Hari ini aku mau cerita soal satu produk Dove yang khusus menangani masalah kerontokan rambut. Rambut itu rontok karena dua hal, pertama patah di tengah atau akar rambut tidak kuat. Rasanya banyak sekali orang-orang yang mengalami masalah rambut rontok, nah aku juga begitu. Apalagi aku berjilbab, rambutku ditutup dan diikat dari pagi sampai sore. Lembap dan lepeknya jangan ditanya. Eh, tetapi alhamdulillah sih, tiap pagi nggak ada masalah dengan bad hair day--wong selalu tertutup. Hahaha. Dengan berjilbab, bukan berarti kamu bebas mengabaikan kesehatan rambut, justru kamu butuh usaha ekstra untuk merawat rambutmu. Balik ke masalah rambut rontok, bagaimana cara merawatnya? Tadaaaa, cobalah Dove Intensive Roots Treatment! Produk ini menutrisi akar rambut kamu agar lebih kuat dari sebelumnya, tentu saja hal ini akan mengurangi kerontokan rambut. Ini merupakan rangkaian dari Dove Hair Fall Treatment.

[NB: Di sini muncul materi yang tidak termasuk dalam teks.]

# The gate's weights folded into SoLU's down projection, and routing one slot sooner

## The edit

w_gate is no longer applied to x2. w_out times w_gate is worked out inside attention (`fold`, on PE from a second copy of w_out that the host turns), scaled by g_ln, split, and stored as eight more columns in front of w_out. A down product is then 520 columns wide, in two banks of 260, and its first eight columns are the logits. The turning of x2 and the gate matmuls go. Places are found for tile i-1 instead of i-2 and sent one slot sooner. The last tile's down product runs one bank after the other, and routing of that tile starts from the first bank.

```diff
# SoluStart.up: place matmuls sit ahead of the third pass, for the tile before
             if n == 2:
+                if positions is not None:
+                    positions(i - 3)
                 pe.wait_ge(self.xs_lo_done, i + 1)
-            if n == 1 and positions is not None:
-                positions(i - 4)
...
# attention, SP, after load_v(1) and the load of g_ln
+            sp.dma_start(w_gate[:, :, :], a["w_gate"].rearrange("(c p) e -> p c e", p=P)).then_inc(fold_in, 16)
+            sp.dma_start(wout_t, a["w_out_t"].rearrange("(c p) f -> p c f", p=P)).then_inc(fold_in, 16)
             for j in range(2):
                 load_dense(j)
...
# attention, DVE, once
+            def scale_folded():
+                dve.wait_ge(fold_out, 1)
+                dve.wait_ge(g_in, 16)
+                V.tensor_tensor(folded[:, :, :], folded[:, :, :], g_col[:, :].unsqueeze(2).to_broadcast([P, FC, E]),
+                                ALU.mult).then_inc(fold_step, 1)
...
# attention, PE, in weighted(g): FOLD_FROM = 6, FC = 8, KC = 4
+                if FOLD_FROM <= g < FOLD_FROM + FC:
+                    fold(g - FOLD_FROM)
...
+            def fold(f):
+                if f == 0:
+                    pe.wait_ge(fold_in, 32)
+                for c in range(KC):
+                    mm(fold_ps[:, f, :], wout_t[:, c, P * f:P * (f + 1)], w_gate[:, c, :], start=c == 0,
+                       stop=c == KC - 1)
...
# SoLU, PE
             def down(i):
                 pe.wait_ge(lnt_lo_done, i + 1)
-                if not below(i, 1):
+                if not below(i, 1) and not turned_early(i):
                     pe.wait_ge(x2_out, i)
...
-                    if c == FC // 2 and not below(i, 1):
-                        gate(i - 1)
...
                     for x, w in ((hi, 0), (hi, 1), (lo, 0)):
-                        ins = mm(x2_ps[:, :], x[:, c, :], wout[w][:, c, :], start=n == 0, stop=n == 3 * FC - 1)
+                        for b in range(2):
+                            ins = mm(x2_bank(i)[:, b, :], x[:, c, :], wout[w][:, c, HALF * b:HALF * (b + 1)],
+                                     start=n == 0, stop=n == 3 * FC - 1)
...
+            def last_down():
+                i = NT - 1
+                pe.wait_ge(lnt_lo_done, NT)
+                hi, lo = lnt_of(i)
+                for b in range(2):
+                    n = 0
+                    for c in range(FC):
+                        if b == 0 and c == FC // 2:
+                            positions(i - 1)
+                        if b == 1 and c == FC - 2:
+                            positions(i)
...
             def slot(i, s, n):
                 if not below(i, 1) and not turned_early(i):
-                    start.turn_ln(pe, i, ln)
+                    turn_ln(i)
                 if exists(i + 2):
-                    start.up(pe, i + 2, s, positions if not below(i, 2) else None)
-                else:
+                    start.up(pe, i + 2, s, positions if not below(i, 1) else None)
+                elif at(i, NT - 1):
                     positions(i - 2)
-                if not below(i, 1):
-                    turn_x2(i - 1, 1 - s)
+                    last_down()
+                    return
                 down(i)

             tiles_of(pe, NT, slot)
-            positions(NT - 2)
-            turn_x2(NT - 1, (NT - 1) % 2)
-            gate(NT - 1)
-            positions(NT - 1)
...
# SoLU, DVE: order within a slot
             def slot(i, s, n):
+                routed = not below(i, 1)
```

Kemasan Dove Intensive Roots Treatment

Satu pak ini berisi tujuh ampul, sementara satu ampul berisi 7 ml. Jangan terkecoh dengan angka 7 ml, ya. Dulu kukira isinya sedikit sekali, nyatanya cukup untuk dua kali penggunaan! Hahaha kalau mau hemat, mah, aku akan manfaatkan satu ampul untuk dua kali penggunaan. Akan tetapi berhubung perintahnya adalah aplikasikan satu ampul untuk satu kali penggunaan, mari kita turuti saja. Sudahlah, tim peneliti Dove tentu lebih tahu mengapa jumlahnya mesti sebanyak itu.

Gel-nya berwarna bening sedikit keunguan. Teksturnya tidak terlalu lengket dan tidak terlau cair. Beda banget dengan serum Sophie Martin yang cair banget dan mudah tumpah.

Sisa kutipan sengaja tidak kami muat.